Assigned task:
A line qualifies if it holds the string "together". Copy every qualifying line from the records.

Supplied entries:
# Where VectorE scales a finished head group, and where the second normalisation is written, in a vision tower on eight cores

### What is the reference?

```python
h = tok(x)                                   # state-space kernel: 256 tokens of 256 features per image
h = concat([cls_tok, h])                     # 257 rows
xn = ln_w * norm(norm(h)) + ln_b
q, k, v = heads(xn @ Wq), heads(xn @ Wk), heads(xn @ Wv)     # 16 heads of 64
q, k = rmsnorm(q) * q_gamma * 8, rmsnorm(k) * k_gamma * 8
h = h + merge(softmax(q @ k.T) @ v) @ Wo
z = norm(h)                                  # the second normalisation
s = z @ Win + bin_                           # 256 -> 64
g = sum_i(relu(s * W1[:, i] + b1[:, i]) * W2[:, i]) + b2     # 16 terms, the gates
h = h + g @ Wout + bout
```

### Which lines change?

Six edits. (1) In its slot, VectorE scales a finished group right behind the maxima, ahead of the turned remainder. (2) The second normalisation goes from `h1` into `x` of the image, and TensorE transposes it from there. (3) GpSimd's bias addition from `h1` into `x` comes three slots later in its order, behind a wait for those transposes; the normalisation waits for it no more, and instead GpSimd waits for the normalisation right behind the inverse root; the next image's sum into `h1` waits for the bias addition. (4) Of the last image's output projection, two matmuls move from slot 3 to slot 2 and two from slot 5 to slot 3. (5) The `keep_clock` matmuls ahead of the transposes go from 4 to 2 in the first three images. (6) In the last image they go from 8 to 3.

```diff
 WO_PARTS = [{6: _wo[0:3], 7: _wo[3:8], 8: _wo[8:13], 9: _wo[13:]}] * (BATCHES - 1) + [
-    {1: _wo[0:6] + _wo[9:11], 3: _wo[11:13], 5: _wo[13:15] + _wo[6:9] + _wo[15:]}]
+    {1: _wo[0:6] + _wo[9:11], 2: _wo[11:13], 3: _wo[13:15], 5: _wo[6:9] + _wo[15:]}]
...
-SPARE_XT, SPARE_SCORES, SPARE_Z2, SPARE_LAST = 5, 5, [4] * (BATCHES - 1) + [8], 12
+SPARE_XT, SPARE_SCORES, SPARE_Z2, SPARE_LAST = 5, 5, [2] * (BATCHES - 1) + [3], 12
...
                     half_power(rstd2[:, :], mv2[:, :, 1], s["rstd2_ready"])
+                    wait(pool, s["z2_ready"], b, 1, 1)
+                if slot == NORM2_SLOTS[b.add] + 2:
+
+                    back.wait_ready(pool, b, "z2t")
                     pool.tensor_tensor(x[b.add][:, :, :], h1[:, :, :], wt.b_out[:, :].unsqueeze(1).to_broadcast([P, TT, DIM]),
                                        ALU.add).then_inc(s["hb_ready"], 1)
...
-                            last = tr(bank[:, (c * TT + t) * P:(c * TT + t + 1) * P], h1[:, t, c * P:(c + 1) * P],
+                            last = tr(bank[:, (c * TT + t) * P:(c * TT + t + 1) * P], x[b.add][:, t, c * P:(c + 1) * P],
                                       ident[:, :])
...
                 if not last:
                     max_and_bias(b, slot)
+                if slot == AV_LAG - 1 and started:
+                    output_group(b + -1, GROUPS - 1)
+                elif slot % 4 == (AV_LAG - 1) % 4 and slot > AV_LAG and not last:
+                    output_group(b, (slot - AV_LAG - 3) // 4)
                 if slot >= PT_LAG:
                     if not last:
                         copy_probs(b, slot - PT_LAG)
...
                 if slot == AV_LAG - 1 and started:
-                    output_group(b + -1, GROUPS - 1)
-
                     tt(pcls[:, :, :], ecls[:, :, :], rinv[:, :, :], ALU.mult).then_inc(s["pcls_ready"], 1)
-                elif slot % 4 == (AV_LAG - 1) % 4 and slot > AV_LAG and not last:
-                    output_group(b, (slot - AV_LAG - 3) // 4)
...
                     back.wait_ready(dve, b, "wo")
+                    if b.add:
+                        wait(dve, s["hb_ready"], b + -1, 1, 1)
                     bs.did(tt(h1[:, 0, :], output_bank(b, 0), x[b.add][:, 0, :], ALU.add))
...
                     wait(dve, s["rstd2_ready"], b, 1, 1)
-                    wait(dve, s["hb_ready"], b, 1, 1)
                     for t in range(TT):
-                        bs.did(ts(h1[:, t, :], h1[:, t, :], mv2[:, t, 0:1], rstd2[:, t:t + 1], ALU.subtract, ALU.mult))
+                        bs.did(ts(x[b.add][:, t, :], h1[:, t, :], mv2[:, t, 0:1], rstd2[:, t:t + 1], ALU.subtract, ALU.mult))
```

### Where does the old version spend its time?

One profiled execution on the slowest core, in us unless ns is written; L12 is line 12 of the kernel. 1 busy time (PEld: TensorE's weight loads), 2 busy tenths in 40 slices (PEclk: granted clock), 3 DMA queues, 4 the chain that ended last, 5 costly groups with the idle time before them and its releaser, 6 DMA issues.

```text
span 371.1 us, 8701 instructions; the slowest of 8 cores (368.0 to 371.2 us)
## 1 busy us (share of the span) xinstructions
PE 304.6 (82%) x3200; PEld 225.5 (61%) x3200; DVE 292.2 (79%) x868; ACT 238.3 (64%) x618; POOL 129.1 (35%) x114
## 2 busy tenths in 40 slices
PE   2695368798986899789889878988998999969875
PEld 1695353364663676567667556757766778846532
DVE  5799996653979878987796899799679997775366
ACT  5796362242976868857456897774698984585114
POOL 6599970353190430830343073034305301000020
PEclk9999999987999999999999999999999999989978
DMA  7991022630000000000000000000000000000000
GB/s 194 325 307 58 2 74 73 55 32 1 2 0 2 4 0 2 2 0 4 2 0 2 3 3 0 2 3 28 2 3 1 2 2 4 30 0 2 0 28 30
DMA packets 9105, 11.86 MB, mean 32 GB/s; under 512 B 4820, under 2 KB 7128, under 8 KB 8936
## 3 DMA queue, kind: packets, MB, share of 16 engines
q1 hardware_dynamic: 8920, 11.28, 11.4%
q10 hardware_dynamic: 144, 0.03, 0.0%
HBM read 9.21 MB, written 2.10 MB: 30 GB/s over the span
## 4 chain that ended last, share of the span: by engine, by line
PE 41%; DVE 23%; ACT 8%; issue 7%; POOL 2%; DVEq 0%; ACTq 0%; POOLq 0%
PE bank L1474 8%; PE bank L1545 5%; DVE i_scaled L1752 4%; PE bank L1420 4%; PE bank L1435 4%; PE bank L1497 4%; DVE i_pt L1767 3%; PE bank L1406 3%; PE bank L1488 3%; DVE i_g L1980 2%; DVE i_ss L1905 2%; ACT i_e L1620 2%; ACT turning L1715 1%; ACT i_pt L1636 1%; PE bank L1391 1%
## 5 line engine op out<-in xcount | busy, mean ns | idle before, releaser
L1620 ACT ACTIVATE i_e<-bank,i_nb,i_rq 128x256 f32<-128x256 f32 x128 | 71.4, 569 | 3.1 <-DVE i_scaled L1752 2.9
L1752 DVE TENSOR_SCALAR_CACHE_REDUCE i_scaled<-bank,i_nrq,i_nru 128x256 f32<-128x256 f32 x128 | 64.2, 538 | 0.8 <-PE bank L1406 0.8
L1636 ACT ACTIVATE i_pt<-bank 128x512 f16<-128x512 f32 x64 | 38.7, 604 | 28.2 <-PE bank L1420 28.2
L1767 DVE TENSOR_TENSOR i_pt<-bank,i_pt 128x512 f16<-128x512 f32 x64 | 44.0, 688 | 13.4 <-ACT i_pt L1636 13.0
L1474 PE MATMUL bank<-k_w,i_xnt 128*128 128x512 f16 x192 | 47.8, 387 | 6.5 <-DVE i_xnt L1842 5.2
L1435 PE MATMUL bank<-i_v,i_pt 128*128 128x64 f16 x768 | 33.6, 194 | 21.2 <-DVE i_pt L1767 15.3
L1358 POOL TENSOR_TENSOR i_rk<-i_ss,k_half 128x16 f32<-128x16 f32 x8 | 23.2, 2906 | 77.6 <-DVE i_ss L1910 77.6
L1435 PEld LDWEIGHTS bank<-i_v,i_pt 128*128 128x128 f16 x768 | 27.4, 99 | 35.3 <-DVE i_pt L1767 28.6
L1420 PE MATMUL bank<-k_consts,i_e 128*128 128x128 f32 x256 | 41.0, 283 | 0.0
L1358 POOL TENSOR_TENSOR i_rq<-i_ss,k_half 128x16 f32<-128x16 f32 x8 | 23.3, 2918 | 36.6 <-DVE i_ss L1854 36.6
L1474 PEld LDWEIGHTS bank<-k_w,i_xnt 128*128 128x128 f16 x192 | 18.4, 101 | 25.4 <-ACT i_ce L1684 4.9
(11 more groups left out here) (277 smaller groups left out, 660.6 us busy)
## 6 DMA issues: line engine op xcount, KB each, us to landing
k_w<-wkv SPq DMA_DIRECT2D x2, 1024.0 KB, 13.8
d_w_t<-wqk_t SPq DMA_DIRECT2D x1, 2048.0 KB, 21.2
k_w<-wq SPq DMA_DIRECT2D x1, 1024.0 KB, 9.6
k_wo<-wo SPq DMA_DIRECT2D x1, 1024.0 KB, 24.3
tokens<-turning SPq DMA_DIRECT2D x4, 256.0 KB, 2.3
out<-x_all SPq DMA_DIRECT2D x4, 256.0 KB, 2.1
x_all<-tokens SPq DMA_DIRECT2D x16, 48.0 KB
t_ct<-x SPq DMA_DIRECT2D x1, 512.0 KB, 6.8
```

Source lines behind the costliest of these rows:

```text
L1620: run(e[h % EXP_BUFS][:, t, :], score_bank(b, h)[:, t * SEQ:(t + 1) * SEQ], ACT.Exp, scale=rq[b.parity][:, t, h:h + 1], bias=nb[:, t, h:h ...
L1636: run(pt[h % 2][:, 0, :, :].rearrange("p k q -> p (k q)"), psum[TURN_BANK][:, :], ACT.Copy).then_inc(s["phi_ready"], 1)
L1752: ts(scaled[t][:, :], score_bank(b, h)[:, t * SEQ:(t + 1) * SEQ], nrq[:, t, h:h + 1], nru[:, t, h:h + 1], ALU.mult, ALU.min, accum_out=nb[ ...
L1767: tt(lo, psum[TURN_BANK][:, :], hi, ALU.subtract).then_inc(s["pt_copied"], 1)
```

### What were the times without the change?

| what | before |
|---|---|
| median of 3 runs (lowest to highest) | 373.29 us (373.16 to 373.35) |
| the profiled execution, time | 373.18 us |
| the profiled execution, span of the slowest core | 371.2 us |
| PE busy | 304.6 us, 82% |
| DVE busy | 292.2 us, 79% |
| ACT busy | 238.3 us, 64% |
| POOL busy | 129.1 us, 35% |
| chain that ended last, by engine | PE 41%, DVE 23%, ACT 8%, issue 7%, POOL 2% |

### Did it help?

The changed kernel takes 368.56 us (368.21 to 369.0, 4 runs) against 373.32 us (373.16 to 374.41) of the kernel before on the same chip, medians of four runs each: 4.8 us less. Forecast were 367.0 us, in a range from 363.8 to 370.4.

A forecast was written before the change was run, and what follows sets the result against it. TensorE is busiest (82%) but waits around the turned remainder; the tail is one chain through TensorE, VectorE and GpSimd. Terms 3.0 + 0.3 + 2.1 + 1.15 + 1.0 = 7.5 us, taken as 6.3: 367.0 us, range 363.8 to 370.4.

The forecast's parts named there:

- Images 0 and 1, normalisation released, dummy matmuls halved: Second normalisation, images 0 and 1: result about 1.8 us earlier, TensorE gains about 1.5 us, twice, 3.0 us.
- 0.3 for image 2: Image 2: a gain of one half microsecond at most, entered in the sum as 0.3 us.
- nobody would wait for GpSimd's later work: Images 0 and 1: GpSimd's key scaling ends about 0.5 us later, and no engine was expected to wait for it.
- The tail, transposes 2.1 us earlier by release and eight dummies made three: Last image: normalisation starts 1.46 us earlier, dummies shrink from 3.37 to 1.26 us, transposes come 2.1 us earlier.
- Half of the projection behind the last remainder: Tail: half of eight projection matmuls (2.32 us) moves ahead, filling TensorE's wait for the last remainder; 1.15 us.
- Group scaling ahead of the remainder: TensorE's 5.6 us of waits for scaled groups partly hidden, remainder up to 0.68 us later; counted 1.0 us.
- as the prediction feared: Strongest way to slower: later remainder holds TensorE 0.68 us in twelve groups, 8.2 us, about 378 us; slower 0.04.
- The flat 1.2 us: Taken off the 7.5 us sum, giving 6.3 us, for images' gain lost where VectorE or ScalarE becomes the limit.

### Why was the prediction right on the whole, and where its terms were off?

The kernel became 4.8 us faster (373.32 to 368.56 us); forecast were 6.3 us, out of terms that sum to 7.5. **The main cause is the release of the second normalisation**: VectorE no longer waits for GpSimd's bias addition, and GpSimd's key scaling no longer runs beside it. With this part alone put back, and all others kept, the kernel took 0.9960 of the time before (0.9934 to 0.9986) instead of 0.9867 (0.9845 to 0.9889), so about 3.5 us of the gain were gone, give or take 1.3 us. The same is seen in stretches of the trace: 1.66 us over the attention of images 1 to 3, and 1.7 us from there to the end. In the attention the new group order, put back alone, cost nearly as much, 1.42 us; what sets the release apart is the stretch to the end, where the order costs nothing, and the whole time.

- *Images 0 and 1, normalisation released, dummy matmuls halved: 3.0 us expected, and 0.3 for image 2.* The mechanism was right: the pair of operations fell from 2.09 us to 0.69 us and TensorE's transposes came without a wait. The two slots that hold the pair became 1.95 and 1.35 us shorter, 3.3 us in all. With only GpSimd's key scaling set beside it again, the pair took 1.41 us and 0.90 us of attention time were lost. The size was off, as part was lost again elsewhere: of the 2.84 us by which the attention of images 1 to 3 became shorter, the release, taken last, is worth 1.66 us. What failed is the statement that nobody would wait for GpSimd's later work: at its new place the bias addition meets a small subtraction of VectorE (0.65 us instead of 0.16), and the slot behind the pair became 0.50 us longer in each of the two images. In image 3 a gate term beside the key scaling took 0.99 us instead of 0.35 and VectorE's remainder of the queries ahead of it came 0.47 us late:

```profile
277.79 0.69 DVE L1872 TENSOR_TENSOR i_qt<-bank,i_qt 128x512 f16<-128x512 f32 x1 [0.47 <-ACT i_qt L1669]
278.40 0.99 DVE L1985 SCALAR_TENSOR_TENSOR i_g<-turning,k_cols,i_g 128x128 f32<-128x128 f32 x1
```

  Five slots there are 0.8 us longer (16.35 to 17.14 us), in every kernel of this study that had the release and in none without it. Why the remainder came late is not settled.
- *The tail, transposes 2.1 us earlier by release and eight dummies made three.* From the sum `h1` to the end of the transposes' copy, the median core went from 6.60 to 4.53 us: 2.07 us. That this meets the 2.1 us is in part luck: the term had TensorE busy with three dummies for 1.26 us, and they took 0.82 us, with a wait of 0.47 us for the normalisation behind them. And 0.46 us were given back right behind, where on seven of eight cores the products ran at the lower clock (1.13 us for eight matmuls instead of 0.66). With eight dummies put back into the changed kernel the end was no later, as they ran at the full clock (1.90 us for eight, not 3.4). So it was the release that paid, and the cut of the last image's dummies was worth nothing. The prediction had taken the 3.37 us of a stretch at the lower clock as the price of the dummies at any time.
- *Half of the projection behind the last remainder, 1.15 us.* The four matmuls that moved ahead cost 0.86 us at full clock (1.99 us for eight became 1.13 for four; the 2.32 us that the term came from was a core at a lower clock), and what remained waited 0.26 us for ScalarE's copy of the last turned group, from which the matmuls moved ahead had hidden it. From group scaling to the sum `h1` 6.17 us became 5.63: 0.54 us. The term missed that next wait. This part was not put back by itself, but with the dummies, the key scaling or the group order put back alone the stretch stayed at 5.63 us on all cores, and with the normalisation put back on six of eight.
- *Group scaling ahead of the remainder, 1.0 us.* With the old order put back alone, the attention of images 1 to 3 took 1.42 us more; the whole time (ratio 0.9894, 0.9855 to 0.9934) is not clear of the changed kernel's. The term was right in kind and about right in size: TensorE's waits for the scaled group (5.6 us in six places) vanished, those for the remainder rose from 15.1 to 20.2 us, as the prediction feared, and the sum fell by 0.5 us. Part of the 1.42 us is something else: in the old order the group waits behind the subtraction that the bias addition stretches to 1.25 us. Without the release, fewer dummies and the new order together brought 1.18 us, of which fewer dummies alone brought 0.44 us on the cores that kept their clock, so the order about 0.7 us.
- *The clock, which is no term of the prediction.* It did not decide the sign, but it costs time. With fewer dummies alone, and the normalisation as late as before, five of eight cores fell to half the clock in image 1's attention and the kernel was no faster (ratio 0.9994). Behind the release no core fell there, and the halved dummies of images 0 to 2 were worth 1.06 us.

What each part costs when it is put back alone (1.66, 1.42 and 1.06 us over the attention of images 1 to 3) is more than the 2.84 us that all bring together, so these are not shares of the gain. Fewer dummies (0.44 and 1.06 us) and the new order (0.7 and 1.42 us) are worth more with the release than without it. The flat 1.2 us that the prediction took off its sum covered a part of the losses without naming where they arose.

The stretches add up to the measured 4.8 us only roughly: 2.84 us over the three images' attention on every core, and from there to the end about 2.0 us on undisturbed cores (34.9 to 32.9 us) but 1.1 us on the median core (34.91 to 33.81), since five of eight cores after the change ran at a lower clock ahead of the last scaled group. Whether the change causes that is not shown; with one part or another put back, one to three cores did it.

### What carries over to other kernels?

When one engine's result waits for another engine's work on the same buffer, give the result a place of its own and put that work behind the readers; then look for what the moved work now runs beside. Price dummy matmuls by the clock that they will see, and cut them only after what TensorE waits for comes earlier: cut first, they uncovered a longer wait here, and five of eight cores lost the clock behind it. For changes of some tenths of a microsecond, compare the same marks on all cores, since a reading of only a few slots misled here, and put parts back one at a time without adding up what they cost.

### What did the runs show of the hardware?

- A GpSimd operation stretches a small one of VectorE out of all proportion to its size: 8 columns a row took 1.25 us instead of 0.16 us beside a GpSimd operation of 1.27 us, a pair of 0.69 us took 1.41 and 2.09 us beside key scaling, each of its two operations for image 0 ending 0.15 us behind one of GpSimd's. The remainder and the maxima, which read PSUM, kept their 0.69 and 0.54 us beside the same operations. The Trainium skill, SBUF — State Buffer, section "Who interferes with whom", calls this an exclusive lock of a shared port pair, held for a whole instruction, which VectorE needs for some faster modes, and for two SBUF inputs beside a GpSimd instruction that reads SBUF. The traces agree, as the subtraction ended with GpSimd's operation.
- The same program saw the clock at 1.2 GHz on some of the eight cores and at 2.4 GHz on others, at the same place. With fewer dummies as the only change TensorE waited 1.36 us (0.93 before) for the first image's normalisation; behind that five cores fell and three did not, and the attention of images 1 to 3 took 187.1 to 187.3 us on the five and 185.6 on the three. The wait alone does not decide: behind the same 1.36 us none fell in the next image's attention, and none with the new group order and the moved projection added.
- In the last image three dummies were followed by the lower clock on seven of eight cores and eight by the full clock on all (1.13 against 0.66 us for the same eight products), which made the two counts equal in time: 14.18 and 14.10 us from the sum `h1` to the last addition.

Task result:
- *Group scaling ahead of the remainder, 1.0 us.* With the old order put back alone, the attention of images 1 to 3 took 1.42 us more; the whole time (ratio 0.9894, 0.9855 to 0.9934) is not clear of the changed kernel's. The term was right in kind and about right in size: TensorE's waits for the scaled group (5.6 us in six places) vanished, those for the remainder rose from 15.1 to 20.2 us, as the prediction feared, and the sum fell by 0.5 us. Part of the 1.42 us is something else: in the old order the group waits behind the subtraction that the bias addition stretches to 1.25 us. Without the release, fewer dummies and the new order together brought 1.18 us, of which fewer dummies alone brought 0.44 us on the cores that kept their clock, so the order about 0.7 us.
What each part costs when it is put back alone (1.66, 1.42 and 1.06 us over the attention of images 1 to 3) is more than the 2.84 us that all bring together, so these are not shares of the gain. Fewer dummies (0.44 and 1.06 us) and the new order (0.7 and 1.42 us) are worth more with the release than without it. The flat 1.2 us that the prediction took off its sum covered a part of the losses without naming where they arose.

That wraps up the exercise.